15 de janeiro de 2025

Um cessar-fogo em Gaza está longe de ser suficiente

O anúncio de um acordo de cessar-fogo em Gaza é um alívio bem-vindo após mais de um ano de genocídio. Mas não faz nada para remediar as inúmeras violações de Israel ao direito internacional que produziram miséria incalculável entre os palestinos e levaram à guerra em primeiro lugar.

Seraj Assi


Um homem caminha pelos escombros de edifícios destruídos em ataques aéreos israelenses no campo de Bureij para refugiados palestinos na Faixa de Gaza central no domingo. (EYAD BABA / AFP via Getty Images)

Com um acordo de cessar-fogo em Gaza agora formalmente aprovado por ambos os lados, é tentador ceder a uma sensação de euforia após tanta brutalidade sem coração desde 7 de outubro de 2023. Mas devemos manter uma sensação de sobriedade.
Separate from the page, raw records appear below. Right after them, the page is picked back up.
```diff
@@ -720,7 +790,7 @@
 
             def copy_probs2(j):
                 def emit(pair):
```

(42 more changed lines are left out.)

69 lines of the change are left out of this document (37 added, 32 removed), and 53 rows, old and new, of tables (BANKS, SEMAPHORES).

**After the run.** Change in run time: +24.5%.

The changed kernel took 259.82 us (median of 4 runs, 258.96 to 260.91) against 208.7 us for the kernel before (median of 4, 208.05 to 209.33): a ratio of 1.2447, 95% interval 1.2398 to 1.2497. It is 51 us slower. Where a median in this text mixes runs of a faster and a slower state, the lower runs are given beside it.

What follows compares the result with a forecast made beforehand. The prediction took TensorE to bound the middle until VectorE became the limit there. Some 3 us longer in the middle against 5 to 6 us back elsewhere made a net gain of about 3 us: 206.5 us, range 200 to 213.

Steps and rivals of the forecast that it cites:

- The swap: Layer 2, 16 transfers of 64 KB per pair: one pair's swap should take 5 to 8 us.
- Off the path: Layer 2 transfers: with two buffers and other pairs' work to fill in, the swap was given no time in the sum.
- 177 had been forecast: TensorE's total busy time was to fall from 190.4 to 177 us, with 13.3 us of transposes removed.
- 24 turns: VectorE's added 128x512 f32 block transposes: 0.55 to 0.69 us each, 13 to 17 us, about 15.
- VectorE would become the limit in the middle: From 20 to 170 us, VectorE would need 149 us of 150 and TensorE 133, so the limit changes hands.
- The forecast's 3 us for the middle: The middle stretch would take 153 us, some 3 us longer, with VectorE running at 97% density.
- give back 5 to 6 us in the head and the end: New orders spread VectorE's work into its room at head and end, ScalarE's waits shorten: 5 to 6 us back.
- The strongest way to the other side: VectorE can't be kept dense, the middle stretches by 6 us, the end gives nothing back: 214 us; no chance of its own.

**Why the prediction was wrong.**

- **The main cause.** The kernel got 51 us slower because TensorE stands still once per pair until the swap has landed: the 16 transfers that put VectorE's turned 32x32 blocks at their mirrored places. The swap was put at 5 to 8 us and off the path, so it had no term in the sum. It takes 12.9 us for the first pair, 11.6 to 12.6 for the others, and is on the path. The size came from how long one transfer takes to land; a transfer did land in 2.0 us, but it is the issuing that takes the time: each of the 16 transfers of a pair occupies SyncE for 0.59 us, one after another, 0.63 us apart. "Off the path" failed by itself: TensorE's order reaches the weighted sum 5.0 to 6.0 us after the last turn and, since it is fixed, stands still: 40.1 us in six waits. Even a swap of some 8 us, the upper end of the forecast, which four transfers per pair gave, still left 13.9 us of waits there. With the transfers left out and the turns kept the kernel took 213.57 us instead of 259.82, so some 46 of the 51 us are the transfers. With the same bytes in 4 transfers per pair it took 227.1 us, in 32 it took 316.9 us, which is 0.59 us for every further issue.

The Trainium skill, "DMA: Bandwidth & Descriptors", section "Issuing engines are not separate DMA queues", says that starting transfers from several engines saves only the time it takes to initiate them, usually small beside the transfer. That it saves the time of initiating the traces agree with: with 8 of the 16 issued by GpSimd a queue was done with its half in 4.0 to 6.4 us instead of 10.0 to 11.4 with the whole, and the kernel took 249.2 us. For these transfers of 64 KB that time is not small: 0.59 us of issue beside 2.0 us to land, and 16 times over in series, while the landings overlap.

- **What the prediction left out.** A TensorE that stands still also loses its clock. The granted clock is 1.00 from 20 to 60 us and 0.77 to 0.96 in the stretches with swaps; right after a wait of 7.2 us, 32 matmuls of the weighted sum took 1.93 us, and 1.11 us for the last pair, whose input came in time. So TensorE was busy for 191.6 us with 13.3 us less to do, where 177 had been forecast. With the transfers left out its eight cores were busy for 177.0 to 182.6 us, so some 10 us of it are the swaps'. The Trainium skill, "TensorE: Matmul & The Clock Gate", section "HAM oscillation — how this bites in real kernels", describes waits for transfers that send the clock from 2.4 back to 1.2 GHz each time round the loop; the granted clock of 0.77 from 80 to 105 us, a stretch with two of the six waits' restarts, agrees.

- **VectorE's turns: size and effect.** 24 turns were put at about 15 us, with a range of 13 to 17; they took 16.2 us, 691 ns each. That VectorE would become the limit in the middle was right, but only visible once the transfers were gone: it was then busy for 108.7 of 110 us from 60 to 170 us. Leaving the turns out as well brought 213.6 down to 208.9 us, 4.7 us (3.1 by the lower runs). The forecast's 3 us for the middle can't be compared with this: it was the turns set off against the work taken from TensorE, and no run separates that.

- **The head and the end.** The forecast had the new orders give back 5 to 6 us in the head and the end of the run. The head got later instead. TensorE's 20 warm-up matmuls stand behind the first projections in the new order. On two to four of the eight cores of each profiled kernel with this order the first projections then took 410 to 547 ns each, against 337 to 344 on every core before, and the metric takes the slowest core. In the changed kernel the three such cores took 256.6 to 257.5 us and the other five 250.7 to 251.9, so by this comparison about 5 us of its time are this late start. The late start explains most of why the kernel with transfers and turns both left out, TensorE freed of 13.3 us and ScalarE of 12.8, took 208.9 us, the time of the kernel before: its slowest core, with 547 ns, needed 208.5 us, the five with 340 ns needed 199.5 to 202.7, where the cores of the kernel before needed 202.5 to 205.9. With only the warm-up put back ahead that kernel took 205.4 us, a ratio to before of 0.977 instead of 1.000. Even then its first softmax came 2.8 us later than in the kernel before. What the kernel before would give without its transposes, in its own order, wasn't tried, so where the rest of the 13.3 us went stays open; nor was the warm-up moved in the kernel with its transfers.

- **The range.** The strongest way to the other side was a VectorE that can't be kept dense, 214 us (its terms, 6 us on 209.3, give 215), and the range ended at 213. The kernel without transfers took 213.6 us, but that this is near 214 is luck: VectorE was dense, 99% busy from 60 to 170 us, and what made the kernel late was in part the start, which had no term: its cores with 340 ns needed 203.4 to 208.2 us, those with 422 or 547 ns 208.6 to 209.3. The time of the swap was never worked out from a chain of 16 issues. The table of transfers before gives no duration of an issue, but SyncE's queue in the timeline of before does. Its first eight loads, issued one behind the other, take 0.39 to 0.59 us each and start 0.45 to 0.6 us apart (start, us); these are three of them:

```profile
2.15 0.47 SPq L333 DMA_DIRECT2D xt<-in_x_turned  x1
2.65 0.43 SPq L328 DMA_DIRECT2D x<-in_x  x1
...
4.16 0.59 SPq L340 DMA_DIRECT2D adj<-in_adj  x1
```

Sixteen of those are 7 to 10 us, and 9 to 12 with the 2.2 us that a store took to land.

De acordo com a Reuters, “O acordo descreve uma fase inicial de cessar-fogo de seis semanas e inclui a retirada gradual das forças israelenses de Gaza e a libertação de reféns mantidos pelo Hamas em troca de detidos palestinos mantidos por Israel.”

Mas com o bloqueio brutal de Gaza ainda em vigor, ele não porá fim ao genocídio. O bloqueio em si constitui um ato de genocídio, para citar o ex-promotor-chefe do TPI Luis Moreno Ocampo. De acordo com o direito internacional, impor um bloqueio é um ato de guerra. Isso significa que nenhum cessar-fogo pode se manter sem levantar o cerco sufocante e acabar com o bloqueio de anos de Israel a Gaza, que é desumano e ilegal. As Nações Unidas ainda consideram Israel uma potência ocupante em Gaza, porque Israel ainda controla Gaza por terra, ar e mar.
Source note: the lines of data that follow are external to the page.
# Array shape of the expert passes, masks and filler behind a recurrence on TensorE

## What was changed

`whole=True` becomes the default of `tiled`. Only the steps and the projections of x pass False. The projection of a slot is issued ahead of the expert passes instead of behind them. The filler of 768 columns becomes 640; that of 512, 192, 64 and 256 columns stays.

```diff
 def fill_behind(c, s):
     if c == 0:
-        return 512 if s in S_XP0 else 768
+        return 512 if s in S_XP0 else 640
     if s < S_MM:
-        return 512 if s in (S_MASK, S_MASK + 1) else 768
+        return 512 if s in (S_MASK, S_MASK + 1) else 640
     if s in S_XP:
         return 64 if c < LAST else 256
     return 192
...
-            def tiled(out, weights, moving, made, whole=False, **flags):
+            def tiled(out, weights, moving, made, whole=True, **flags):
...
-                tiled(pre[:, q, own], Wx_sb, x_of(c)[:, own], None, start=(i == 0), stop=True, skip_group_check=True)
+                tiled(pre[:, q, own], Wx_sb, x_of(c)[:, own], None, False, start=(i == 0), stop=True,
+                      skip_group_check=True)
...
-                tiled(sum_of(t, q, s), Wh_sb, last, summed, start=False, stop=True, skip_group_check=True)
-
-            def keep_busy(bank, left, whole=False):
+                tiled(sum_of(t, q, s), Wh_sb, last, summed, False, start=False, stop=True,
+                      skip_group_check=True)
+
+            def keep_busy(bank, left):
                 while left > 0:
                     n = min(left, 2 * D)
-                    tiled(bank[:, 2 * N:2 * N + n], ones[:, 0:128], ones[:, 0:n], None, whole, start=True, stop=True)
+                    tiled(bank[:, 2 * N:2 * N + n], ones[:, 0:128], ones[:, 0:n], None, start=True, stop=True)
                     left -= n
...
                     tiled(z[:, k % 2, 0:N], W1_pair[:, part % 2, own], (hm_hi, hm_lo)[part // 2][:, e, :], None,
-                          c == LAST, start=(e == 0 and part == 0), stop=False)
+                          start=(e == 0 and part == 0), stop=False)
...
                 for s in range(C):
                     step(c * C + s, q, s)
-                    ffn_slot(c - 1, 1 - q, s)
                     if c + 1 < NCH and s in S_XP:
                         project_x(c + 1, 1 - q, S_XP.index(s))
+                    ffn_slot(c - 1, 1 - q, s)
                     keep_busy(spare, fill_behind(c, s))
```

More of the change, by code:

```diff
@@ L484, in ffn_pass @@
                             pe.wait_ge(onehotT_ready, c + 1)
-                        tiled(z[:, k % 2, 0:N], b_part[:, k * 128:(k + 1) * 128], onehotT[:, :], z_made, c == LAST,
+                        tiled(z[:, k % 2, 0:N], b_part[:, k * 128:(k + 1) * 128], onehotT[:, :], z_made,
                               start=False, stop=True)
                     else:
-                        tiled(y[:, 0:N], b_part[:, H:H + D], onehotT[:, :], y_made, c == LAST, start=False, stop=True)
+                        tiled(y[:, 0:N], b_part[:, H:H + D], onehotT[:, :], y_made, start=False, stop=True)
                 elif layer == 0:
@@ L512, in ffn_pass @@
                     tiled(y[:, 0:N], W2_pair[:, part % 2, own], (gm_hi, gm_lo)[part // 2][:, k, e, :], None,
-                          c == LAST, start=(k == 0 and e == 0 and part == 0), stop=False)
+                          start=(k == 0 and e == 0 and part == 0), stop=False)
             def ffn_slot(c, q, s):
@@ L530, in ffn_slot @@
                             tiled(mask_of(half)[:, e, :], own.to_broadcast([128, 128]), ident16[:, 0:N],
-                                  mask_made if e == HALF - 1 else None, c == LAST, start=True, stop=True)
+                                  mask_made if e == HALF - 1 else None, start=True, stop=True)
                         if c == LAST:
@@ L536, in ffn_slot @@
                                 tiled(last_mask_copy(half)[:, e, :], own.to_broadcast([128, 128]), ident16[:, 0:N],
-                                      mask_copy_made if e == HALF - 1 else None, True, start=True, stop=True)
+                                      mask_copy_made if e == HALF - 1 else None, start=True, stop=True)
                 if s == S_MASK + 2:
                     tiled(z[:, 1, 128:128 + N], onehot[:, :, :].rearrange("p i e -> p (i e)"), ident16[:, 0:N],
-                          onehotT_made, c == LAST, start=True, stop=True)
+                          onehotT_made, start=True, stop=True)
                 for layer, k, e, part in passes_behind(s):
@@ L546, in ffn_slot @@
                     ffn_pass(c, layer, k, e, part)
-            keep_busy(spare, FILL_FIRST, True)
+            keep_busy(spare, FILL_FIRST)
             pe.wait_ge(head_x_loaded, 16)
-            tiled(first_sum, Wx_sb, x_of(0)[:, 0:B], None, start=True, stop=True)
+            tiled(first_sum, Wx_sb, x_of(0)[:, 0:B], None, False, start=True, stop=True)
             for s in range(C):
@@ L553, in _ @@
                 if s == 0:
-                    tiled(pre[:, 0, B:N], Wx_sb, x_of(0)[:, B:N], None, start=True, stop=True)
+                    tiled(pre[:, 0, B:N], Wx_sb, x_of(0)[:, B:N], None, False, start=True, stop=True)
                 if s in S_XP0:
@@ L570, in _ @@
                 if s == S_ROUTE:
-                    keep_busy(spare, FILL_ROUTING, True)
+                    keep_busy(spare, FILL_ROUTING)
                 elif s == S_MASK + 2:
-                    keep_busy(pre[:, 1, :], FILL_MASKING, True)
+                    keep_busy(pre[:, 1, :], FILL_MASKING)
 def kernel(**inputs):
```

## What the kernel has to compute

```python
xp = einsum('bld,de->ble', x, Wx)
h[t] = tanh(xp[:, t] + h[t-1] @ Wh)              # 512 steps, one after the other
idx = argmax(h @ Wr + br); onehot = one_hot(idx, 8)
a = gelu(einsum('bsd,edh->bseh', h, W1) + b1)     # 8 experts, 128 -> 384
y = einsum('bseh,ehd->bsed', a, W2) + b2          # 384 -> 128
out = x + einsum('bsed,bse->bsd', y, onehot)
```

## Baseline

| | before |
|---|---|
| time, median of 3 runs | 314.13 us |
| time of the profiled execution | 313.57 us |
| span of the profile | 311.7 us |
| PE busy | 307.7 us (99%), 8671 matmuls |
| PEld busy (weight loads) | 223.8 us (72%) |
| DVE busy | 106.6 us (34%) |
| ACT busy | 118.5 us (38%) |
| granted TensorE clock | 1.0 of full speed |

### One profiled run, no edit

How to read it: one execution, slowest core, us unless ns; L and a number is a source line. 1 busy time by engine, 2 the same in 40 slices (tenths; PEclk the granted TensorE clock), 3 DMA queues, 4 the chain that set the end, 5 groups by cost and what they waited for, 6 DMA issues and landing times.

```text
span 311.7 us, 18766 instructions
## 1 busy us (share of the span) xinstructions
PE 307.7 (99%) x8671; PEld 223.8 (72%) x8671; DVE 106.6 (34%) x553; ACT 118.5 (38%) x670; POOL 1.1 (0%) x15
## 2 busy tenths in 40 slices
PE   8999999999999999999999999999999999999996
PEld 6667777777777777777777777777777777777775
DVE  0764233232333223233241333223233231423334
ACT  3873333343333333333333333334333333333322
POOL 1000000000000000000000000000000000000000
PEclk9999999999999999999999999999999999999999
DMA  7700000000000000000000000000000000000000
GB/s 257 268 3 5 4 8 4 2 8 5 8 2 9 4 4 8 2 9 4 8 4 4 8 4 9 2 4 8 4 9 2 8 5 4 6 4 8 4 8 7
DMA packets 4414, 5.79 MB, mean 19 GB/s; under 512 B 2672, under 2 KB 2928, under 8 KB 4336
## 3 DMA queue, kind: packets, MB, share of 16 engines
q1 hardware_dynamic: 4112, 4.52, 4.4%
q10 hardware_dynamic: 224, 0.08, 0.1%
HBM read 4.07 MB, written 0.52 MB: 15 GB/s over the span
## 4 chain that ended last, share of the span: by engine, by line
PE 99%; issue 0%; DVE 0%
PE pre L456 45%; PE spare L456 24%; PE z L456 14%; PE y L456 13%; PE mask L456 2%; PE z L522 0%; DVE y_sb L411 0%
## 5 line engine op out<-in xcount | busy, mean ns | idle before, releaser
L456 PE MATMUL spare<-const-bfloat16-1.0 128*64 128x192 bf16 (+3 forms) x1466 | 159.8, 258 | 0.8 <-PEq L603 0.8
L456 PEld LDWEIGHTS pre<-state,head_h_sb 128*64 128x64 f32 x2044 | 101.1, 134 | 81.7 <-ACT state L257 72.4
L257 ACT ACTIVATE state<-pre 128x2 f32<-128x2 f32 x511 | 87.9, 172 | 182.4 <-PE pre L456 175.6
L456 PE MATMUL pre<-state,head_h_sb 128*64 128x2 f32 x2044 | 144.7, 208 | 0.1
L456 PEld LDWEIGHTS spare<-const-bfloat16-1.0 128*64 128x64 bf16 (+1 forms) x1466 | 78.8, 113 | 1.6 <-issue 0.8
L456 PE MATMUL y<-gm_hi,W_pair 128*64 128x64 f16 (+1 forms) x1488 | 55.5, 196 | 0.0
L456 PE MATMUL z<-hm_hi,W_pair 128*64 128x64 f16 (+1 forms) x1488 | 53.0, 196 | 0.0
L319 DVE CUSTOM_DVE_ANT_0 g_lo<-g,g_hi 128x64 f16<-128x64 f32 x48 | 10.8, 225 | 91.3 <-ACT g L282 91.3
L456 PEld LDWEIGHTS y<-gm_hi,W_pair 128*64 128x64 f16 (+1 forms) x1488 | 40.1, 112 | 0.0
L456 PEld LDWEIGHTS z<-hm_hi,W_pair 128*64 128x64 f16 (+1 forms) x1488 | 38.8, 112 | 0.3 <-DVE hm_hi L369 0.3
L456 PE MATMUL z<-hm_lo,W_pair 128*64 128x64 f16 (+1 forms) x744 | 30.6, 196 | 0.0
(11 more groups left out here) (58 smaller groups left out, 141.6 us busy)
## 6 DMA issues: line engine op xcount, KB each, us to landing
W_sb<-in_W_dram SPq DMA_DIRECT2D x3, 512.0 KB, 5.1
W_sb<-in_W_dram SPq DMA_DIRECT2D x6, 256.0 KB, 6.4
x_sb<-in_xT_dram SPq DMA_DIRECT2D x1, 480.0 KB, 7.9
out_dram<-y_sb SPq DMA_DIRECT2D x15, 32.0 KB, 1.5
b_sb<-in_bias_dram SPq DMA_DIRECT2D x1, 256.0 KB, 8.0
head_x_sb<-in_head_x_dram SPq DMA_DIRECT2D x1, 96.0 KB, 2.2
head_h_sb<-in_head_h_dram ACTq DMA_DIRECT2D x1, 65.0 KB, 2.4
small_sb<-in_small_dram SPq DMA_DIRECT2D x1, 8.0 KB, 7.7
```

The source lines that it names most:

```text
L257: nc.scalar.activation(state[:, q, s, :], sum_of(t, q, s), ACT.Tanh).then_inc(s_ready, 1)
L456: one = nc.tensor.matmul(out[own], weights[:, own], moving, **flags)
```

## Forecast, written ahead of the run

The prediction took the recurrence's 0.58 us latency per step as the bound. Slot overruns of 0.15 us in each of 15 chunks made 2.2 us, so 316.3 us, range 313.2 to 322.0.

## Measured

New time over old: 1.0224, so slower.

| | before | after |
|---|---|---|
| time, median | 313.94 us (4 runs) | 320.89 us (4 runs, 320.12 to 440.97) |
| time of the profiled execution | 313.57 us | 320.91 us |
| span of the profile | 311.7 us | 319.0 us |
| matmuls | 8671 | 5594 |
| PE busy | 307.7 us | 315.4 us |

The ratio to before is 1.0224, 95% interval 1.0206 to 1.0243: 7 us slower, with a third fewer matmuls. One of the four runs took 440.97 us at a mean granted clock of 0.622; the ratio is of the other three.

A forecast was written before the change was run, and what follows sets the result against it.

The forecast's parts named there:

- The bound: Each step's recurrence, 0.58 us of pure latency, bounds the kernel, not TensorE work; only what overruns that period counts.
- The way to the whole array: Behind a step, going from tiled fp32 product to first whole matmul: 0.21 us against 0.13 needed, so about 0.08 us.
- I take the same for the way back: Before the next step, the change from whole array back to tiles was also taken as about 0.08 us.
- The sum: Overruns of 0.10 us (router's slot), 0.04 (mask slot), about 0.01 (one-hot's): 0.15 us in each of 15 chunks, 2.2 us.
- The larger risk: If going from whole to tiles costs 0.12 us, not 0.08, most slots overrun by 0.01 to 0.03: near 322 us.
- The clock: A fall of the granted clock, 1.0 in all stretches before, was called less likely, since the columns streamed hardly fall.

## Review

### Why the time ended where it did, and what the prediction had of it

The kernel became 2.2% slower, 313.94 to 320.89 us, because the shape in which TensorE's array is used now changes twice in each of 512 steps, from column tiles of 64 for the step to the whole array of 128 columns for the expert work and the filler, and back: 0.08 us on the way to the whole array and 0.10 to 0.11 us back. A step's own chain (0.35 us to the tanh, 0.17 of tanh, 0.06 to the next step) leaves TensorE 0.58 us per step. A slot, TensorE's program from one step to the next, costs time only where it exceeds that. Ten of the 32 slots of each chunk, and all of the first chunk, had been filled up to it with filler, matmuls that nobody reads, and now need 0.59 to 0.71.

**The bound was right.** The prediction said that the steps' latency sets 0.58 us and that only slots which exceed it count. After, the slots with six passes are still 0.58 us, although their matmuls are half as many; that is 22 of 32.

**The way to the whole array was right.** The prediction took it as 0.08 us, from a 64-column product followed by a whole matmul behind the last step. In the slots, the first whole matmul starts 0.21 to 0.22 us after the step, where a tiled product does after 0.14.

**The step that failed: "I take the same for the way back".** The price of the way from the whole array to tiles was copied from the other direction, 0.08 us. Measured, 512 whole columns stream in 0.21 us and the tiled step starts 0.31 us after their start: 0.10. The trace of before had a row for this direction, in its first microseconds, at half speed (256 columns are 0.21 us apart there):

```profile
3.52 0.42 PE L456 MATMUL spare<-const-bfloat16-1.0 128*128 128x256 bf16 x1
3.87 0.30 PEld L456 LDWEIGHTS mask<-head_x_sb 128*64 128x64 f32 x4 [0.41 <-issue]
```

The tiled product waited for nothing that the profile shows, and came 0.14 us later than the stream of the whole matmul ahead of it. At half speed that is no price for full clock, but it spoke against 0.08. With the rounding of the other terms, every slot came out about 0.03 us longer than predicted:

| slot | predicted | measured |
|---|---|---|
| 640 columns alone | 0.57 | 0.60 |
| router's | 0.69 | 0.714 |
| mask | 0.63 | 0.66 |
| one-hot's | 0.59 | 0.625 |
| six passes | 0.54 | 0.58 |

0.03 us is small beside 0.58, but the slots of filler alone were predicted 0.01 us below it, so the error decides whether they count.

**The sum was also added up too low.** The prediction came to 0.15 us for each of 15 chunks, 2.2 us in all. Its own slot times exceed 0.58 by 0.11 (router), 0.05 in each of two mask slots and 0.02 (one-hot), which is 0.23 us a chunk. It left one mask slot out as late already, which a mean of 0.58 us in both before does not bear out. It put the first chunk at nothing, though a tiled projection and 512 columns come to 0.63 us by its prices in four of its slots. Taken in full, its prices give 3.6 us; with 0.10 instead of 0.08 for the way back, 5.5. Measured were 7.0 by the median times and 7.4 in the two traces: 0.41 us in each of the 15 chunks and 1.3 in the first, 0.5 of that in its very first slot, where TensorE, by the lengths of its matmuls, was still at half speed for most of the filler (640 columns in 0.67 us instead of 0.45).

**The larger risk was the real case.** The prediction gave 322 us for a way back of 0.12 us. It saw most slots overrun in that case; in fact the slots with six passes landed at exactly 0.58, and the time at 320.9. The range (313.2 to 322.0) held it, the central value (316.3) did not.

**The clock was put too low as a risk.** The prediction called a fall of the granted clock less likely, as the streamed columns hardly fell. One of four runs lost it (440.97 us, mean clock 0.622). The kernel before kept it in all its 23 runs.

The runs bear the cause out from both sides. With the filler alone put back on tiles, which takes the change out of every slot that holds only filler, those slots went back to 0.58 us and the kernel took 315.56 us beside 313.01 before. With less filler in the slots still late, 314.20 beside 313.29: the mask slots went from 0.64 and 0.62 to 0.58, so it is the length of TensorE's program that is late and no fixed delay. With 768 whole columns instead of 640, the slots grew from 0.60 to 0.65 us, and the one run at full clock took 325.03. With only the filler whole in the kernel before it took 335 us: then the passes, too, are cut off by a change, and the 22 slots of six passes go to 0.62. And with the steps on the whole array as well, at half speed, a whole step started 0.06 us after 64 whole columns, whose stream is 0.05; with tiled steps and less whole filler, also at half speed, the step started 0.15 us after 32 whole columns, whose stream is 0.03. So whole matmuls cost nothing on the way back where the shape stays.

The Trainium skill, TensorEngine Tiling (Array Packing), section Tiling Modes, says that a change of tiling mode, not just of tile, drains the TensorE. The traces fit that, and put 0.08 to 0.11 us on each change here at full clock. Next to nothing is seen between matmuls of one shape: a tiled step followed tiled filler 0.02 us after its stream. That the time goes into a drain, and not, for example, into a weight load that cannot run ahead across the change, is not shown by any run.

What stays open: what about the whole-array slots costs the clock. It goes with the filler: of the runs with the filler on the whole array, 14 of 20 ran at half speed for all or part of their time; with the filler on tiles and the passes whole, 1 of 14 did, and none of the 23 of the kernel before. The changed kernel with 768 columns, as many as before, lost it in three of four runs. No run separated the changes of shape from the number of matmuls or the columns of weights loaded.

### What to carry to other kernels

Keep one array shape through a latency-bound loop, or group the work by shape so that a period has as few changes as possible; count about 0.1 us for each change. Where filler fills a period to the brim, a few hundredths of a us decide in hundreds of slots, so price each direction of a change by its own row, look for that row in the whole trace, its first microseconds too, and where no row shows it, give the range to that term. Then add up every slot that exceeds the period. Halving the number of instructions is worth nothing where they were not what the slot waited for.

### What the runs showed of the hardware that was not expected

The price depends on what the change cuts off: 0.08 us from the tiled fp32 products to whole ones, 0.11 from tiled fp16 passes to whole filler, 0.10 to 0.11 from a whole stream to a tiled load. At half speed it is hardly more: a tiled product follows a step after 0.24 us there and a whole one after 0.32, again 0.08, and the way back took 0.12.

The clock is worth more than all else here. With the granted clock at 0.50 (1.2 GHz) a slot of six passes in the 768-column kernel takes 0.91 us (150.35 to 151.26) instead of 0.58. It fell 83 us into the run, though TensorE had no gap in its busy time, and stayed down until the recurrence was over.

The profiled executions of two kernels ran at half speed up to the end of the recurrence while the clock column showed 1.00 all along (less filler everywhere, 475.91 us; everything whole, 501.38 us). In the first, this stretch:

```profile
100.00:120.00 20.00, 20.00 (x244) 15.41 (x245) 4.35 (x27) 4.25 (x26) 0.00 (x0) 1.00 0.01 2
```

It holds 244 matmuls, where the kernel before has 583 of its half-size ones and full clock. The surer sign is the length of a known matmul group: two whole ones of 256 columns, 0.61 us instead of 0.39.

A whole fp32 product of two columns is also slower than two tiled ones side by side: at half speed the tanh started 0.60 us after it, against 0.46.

Na verdade, o acordo em si permite que Israel solidifique sua ocupação militar de Gaza, atendendo assim à insistência de Israel de que deve manter uma presença militar permanente em Gaza. Isso inclui uma faixa vital de terra ao longo da fronteira de Gaza com o Egito, juntamente com o Corredor Netzarim, uma zona de ocupação construída por Israel para dividir Gaza em uma região norte e sul, juntamente com o controle militar de Israel sobre uma "zona tampão" expandida, que é construída sobre as ruínas de casas palestinas demolidas e famílias deslocadas ao longo das fronteiras leste e norte de Gaza com Israel e corta profundamente o pequeno território de Gaza, tornando Gaza um gueto cada vez menor e inchado com refugiados.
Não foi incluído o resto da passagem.